W Sejmie trwa debata nad projektem tzw. dużej ustawy medialnej, na który składają się trzy projekty ustaw autorstwa PiS: o mediach narodowych; o składce audiowizualnej oraz przepisy wprowadzające ustawę o mediach narodowych i ustawę o składce audiowizualnej.

Reklama

W ocenie poseł PiS Joanny Lichockiej "przedstawione projekty ustaw medialnych to szansa na najpoważniejszą reformę mediów publicznych po 89. roku".

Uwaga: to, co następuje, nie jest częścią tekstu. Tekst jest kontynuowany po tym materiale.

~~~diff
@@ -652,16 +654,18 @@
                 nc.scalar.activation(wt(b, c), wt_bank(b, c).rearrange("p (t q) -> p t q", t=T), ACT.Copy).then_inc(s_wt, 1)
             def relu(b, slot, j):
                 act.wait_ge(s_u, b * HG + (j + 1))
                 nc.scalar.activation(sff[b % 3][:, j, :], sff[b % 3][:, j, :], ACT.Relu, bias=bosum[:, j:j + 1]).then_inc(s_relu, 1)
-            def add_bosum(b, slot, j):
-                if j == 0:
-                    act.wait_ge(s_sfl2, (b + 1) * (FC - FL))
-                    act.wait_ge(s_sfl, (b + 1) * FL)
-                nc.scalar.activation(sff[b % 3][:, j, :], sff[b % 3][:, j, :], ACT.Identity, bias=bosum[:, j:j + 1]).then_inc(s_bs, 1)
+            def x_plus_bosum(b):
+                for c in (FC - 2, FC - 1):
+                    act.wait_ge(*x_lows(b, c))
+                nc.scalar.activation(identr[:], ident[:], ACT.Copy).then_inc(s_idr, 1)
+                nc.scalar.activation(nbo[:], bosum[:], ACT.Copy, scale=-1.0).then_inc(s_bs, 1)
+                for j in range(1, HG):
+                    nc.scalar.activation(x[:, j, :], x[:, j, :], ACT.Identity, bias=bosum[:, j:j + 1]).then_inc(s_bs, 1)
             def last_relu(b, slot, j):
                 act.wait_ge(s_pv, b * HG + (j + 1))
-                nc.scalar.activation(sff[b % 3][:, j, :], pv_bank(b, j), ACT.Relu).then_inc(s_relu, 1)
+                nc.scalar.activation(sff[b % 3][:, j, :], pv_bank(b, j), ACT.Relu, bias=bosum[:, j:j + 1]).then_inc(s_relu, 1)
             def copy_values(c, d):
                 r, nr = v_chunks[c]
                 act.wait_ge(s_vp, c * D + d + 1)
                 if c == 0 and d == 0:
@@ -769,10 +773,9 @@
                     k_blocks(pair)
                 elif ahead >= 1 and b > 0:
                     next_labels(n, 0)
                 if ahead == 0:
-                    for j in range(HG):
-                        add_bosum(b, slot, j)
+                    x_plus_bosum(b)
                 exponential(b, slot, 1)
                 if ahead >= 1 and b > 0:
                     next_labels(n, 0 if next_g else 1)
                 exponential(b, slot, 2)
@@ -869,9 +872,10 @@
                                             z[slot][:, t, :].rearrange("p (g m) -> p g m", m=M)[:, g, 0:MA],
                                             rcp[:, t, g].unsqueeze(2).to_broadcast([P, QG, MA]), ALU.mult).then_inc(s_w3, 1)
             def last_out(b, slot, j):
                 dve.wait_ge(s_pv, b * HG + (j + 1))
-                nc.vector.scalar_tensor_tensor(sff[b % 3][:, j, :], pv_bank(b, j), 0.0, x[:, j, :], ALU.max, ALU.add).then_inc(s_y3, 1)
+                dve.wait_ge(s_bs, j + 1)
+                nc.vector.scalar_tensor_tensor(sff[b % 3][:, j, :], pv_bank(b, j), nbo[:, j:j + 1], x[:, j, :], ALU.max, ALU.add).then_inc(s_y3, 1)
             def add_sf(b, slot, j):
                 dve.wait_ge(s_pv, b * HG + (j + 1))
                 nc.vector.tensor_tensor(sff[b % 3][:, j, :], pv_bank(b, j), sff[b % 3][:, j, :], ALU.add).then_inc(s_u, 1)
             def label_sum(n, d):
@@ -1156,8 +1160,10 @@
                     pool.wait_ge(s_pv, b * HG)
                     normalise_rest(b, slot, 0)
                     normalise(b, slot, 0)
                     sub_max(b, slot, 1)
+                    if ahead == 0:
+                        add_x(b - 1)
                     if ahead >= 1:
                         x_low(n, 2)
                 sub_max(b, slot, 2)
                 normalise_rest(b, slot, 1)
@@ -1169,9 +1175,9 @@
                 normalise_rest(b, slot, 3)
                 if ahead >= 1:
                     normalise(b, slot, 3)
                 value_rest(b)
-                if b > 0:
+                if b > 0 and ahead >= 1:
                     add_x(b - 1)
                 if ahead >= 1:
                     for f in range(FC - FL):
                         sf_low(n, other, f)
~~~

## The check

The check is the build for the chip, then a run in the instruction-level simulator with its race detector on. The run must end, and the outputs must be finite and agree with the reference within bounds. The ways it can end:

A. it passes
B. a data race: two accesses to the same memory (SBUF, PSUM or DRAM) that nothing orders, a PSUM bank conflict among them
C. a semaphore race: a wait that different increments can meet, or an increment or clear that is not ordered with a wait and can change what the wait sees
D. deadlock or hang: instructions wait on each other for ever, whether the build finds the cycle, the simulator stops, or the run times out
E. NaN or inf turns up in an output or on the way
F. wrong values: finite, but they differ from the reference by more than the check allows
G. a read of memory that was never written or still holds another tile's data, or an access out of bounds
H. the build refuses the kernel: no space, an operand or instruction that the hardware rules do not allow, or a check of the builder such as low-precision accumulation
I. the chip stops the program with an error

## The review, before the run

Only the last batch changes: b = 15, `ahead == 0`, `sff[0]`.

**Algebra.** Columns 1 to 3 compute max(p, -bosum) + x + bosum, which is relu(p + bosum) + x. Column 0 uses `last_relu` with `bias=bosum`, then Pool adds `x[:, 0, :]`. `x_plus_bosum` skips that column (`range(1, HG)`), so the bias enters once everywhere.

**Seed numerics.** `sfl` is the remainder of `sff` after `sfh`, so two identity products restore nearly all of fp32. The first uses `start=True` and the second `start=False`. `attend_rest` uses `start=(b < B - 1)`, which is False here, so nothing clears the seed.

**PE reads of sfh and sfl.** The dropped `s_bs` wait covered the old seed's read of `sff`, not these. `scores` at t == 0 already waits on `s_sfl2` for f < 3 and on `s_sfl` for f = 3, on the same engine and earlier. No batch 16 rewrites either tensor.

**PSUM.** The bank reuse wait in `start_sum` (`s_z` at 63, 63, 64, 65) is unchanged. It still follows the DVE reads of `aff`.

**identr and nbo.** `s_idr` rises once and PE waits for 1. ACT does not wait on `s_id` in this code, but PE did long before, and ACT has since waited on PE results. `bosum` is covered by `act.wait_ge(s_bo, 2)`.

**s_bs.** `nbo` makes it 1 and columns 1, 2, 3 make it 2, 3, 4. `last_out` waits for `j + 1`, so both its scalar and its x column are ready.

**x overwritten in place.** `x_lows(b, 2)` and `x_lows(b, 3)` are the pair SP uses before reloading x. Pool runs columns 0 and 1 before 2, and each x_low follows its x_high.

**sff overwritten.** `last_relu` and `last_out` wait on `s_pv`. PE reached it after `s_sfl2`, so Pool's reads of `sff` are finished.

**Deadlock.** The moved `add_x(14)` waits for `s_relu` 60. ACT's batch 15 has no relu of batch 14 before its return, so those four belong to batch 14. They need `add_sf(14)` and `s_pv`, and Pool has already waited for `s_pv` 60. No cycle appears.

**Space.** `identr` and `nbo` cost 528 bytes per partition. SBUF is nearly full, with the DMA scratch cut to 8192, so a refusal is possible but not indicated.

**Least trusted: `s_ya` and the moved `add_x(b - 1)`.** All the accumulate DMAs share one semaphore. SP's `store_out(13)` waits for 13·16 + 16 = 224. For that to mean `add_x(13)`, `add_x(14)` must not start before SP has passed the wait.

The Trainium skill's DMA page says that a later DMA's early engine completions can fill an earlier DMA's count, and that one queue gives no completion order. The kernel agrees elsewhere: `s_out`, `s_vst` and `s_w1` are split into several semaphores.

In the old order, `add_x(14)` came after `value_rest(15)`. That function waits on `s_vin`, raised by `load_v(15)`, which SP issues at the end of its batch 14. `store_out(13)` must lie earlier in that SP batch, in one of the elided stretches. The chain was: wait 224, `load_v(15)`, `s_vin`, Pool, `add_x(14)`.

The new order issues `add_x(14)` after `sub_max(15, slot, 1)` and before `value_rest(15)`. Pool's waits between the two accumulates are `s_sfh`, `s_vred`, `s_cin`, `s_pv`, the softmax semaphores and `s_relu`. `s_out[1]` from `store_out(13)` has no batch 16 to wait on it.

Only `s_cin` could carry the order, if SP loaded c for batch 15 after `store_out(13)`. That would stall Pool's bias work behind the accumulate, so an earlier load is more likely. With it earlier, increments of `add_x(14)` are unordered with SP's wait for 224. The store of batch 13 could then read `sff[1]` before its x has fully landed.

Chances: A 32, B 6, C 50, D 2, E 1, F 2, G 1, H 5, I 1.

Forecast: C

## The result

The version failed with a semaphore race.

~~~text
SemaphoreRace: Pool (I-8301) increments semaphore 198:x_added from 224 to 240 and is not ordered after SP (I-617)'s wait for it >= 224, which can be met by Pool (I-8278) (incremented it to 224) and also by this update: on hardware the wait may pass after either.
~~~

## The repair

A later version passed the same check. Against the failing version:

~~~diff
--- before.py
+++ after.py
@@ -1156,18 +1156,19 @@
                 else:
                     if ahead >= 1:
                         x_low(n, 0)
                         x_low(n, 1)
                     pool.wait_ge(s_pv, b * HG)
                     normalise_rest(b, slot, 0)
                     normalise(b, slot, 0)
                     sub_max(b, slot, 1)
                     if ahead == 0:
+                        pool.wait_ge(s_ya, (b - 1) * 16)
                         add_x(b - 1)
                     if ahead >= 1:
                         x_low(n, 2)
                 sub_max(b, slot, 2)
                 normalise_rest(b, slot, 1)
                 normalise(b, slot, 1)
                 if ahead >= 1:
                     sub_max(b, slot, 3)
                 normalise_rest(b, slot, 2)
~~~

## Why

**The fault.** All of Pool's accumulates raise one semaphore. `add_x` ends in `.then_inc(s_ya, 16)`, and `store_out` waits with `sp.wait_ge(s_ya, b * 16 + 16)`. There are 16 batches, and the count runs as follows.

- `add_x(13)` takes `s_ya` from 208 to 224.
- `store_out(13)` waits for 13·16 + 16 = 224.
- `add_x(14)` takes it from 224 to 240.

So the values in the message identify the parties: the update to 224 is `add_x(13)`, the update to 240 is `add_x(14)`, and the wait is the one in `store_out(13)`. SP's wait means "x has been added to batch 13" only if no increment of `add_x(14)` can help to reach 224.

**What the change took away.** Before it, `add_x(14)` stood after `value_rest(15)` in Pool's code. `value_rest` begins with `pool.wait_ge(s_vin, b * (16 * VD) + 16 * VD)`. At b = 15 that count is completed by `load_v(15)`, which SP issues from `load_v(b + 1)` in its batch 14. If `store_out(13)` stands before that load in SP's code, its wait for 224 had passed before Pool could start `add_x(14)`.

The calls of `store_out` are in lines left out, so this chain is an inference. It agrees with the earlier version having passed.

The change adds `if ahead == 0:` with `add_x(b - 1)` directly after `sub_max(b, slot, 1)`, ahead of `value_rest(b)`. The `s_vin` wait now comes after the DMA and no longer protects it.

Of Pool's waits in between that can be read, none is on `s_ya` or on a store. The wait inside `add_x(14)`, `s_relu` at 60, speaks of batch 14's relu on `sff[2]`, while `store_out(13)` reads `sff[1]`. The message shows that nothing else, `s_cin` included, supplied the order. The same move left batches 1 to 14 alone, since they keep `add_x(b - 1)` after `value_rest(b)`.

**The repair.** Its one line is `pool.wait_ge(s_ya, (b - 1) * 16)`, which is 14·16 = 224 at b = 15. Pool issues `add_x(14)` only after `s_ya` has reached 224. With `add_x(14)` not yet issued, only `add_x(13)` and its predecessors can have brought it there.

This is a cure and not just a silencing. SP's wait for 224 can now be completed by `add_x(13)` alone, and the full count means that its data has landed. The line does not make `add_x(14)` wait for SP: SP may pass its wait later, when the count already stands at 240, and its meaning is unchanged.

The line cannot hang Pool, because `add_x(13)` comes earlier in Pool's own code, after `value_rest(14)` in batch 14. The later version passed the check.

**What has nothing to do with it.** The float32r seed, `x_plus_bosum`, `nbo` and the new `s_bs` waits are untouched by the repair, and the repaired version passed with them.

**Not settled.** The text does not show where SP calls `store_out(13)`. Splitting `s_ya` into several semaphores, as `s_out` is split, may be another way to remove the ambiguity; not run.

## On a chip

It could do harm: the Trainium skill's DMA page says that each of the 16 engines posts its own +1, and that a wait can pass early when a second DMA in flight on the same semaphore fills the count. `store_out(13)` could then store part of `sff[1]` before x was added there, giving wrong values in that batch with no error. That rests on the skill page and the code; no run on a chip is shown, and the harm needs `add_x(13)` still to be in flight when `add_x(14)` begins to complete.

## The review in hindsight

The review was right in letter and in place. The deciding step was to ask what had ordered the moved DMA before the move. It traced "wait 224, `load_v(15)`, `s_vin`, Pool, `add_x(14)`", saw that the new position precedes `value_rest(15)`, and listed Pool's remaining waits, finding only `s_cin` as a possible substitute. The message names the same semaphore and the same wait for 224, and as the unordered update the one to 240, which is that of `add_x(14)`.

To nie tylko możliwość wyrwania mediów publicznych z rąk partyjnych nominatów - bo to od biedy można przeprowadzić bez tak głębokiej zmiany - ale reforma ta to szansa na wyzwolenie mediów publicznych ze sposobu myślenia, który dotąd paraliżował ich rozwój - przekonania, że Telewizja Polska i Polskie Radio to narzędzie do sprawowania władzy, że to instytucje, które mają służyć interesom konkretnych partii, że to także interesy, które mają służyć interesom różnych lobby - podkreśliła Lichocka.

W jej ocenie ta "dobra zmiana odda media publiczne Polakom". Jej zdaniem świadczy o tym zmiana określenia z "mediów publicznych" - która to nazwa zdaniem Lichockiej została skompromitowana - na "media narodowe". Dodała, że "po raz pierwszy w historii mediów publicznych staną się one całkowicie niezależne od rządu w sensie personalnym i finansowym". Posłanka PiS podkreśliła, że media narodowe będą podporządkowane Radzie Mediów Narodowych, w której zagwarantowane będzie miejsce dla przedstawiciela opozycji.

Lichocka zaznaczyła, że powstaną też Społeczne Rady Programowe składające się z przedstawicieli widzów i słuchaczy oraz organizacji twórczych, społecznych i związków zawodowych; zapewniła, że rady programowe będą miały "realny wpływ na to, co dzieje się na antenie". Dziś w radach programowych zasiadają politycy. A jakże, w wybranej pod rządami Platformy Obywatelskiej radzie programowej szefową jest pani poseł z Platformy. Inny sposób myślenia tym ludziom w ogóle nie przychodził do głowy - powiedziała.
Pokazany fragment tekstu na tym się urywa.